Accepting the Democratic nomination for president, former Secretary of State Hillary Clinton said Thursday that, if elected, she would ensure the United States meets its commitments under the Paris Agreement on climate change. “I’m proud that we shaped a global climate agreement – now we have to hold every country accountable to their commitments, including ourselves,” she said Thursday evening, capping off the Democratic National Convention in Philadelphia.
Under the agreement, the U.S. has committed to reducing its greenhouse gas emissions 26-28 percent below 2005 levels by 2025. Washington, though, has not yet formally ratified the accord, though the Obama administration has pledged to do this this year.
Clinton was not involved in negotiations on the accord, the first universal climate change agreement, which was adopted in December at the 21st session of the Conference of the Parties (COP21) of the United Nations Framework Convention on Climate Change. However, she did play a role in COP15, held in Copenhagen, Denmark, in 2009.
COP15 did not result in the development of the hoped-for international climate change agreement but instead concluded with a nonbinding accord that lacked enough support to be adopted.
Clinton pitched efforts to address climate change as an economic opportunity. “I believe in science. I believe that climate change is real and that we can save our planet while creating millions of good-paying clean energy jobs,” she said in her speech.
Clinton now squares off against Republican nominee Donald Trump in a campaign of just over three months leading to the Nov. 8 election. The billionaire has pledged to revitalize the coal industry and to make the United States energy independent. He has been skeptical of climate change, at times describing at it as a hoax.
Clinton released her energy plan a year ago, calling for installation of more than half a billion solar panels throughout the nation by 2020 and an increase in renewable generation to 33 percent of total national energy output generation by 2027.

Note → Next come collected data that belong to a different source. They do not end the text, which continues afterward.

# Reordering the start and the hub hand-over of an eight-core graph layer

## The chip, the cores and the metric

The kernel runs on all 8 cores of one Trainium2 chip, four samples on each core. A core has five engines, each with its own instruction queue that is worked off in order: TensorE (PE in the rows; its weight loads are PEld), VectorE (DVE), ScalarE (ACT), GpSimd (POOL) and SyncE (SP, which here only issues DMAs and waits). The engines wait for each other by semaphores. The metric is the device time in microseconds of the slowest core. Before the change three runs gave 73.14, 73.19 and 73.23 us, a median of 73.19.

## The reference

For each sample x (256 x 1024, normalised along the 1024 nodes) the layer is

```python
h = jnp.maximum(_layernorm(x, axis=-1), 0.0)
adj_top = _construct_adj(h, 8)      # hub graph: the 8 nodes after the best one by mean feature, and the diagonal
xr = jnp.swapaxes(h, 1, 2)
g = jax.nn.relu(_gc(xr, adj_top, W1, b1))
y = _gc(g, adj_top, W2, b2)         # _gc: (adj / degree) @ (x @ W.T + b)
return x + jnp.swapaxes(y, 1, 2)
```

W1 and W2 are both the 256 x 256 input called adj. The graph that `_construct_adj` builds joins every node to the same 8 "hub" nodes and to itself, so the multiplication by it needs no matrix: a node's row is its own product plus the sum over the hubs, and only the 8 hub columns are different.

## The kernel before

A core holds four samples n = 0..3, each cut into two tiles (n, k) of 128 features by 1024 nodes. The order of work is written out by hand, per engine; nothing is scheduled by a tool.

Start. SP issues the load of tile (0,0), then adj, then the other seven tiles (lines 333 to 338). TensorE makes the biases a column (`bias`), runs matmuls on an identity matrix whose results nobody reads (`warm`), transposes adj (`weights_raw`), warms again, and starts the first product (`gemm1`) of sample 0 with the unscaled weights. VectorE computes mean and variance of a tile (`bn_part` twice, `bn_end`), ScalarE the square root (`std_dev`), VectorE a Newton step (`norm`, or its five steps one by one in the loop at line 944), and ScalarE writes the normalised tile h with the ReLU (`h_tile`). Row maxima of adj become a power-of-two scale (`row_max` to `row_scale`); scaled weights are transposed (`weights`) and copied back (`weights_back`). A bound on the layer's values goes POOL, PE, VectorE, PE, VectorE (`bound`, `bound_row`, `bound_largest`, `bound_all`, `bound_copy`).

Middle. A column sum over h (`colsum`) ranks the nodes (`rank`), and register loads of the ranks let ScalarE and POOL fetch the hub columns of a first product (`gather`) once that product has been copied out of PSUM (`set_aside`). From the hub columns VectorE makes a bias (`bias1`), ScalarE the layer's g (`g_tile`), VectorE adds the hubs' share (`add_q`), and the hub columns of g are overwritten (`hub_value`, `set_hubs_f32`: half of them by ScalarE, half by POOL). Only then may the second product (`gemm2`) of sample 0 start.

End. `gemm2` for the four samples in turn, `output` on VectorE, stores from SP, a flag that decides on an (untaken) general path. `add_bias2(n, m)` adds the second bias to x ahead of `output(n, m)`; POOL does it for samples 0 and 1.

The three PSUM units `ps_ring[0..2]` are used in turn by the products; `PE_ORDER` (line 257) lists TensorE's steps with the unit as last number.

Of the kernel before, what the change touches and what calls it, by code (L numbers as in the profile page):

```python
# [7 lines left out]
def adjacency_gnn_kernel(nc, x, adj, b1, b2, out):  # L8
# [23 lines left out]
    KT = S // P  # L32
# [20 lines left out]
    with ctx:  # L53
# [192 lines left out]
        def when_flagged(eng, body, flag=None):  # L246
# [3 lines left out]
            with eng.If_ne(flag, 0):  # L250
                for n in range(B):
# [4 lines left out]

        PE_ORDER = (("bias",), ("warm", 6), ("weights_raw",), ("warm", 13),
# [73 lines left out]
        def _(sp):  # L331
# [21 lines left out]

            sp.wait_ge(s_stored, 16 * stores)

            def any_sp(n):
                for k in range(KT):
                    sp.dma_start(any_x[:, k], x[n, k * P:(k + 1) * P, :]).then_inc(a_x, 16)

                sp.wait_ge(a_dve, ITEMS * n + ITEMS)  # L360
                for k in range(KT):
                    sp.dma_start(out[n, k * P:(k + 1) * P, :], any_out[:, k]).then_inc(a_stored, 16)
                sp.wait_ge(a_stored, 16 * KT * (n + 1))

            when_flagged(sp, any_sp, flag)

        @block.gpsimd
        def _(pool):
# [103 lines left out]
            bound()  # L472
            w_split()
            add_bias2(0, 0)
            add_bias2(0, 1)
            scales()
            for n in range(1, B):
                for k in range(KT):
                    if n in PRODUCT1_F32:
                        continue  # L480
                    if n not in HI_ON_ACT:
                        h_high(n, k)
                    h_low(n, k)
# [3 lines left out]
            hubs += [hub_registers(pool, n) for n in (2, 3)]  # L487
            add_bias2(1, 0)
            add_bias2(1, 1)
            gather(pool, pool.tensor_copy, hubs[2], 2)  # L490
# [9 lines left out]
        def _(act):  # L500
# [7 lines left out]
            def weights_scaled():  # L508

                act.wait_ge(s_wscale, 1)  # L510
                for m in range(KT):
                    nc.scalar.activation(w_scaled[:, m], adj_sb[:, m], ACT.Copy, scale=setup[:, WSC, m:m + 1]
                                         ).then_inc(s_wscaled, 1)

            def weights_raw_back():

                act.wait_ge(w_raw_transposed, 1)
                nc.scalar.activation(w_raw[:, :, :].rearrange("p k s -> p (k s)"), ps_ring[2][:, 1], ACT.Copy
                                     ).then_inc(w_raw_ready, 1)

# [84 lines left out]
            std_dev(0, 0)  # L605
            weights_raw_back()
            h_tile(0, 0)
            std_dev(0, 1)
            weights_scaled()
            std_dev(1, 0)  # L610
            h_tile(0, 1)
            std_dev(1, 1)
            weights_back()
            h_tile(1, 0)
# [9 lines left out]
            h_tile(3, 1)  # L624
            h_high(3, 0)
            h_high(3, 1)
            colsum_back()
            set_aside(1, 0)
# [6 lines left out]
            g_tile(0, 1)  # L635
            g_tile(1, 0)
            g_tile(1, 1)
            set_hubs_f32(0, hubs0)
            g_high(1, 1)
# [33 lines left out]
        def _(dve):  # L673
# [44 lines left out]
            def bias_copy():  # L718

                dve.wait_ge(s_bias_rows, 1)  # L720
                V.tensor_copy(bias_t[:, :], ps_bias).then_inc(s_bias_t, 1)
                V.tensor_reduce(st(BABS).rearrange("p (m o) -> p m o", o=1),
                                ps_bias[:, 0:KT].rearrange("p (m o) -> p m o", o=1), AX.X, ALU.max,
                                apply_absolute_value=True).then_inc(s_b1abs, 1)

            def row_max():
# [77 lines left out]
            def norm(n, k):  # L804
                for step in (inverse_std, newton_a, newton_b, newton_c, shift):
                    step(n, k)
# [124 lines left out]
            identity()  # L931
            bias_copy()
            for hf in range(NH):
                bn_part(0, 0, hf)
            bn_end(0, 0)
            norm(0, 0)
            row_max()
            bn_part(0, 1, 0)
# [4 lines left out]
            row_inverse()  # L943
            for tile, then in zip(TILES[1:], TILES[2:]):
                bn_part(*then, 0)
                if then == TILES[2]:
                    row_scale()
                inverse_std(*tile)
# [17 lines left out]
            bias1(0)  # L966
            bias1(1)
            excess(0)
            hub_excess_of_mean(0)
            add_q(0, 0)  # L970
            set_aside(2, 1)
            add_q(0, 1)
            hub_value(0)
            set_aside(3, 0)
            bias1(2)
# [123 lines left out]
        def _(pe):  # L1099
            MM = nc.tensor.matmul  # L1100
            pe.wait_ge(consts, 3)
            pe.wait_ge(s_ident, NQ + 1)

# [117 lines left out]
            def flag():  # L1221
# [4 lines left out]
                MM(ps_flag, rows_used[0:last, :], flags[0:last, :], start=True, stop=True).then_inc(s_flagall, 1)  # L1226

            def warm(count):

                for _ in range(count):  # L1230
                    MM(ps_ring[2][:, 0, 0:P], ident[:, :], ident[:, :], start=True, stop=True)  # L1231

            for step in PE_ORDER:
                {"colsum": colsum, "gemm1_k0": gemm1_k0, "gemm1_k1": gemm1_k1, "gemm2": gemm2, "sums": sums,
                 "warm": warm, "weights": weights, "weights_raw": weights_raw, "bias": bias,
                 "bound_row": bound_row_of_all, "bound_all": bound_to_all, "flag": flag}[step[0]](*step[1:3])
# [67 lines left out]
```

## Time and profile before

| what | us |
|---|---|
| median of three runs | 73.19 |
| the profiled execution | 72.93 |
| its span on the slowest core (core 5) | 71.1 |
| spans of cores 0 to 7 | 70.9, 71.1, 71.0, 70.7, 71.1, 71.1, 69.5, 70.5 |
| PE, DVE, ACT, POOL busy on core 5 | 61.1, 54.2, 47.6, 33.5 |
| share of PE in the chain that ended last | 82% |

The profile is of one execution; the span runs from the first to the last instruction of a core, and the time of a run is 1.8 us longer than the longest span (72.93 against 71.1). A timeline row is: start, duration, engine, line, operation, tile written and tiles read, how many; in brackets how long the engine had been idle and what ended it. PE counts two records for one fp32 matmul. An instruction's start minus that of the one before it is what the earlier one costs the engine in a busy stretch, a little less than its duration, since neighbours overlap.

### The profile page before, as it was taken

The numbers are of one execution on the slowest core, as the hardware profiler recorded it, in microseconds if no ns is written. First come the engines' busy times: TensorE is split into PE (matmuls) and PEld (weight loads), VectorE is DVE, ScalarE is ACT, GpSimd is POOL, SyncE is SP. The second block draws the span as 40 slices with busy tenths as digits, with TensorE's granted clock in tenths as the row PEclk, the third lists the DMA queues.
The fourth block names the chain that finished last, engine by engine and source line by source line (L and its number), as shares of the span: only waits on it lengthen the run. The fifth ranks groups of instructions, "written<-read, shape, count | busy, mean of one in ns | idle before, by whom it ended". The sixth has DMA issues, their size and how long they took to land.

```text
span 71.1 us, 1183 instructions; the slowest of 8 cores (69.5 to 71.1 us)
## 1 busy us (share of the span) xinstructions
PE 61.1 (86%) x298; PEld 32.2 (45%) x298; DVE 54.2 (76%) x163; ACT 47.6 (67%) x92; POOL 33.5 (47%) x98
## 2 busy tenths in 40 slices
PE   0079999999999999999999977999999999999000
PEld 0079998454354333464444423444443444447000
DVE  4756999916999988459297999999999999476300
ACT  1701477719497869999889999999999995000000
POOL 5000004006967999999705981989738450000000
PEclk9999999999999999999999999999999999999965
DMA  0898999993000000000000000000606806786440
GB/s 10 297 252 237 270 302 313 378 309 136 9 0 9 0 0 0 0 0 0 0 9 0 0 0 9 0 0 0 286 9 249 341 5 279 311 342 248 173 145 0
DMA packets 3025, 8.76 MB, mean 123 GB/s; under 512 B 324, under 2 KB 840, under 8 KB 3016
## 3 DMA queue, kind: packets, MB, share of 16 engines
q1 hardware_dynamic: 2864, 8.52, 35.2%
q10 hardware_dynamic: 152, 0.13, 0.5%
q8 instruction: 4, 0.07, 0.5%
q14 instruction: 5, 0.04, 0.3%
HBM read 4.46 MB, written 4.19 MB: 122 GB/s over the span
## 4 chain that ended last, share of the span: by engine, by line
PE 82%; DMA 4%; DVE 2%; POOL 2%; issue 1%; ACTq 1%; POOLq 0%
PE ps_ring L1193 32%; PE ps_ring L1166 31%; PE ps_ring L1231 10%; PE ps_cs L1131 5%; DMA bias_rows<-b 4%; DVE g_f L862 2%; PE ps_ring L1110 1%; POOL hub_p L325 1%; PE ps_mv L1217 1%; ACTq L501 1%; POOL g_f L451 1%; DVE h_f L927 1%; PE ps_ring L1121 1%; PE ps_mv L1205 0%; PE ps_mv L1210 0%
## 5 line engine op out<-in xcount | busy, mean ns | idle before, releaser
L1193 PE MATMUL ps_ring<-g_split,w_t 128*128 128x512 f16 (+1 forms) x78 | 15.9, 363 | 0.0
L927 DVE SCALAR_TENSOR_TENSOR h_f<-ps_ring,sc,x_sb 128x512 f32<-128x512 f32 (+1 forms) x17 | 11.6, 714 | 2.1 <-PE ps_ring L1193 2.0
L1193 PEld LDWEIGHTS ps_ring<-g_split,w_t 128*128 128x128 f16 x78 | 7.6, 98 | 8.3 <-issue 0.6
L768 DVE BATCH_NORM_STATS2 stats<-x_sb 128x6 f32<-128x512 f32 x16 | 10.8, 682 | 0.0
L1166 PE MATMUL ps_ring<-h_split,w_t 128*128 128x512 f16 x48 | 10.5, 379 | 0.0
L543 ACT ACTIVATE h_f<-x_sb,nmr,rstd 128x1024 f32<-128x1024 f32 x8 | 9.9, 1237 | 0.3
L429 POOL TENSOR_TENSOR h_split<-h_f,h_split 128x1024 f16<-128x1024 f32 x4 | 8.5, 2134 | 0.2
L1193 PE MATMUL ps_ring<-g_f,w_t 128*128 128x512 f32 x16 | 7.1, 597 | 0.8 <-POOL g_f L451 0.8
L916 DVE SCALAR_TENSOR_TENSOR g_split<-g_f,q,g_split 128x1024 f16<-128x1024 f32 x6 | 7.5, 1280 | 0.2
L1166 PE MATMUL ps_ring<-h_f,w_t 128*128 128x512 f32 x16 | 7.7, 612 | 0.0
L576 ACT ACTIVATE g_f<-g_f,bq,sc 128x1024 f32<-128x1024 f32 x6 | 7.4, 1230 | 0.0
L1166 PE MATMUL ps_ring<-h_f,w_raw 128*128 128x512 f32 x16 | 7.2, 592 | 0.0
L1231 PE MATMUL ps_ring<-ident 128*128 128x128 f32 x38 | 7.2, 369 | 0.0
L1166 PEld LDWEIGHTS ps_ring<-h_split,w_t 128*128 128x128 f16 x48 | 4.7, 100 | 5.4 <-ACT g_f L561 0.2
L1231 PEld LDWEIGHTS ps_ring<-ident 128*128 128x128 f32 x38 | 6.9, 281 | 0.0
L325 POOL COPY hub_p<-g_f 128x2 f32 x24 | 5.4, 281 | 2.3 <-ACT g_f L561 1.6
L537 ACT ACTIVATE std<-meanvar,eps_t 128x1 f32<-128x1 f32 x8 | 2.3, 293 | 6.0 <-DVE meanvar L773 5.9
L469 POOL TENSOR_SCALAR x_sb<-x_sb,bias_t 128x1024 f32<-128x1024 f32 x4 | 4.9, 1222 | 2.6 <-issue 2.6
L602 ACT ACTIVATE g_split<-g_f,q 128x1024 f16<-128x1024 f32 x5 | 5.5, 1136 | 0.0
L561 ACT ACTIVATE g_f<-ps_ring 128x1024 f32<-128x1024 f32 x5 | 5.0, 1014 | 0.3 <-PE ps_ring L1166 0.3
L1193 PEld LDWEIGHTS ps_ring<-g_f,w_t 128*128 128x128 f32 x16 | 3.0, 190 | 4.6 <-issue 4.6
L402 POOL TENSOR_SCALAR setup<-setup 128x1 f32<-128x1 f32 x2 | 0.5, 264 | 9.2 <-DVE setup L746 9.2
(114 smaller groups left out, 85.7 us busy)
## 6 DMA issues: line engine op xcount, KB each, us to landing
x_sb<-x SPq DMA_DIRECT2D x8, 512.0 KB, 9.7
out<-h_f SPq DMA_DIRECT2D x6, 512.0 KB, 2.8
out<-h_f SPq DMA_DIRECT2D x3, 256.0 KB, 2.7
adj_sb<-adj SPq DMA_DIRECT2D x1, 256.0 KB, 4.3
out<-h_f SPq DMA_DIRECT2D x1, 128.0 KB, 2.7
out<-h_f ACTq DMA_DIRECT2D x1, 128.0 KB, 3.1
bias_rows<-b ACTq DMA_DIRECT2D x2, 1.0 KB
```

She has also developed a plan to revitalize coal communities through a number of measures including developing job retraining programs, incentivizing a transition to clean energy in those communities, reforming a benefit program those who suffer from black lung, and funding research and development into carbon capture and storage. “Hillary Clinton is committed to meeting the climate change challenge as President and making the United States a clean energy superpower. At the same time, she will not allow coal communities to be left behind—or left out of our economic future,” the plan says.
Clinton reaffirmed her commitment to coal communities Thursday evening. “My primary mission as president will be to create more opportunity and more good jobs with rising wages right here in the United States,” she said. “Especially in places that for too long have been left out and left behind, from our inner cities to our small towns, from Indian country to coal country.”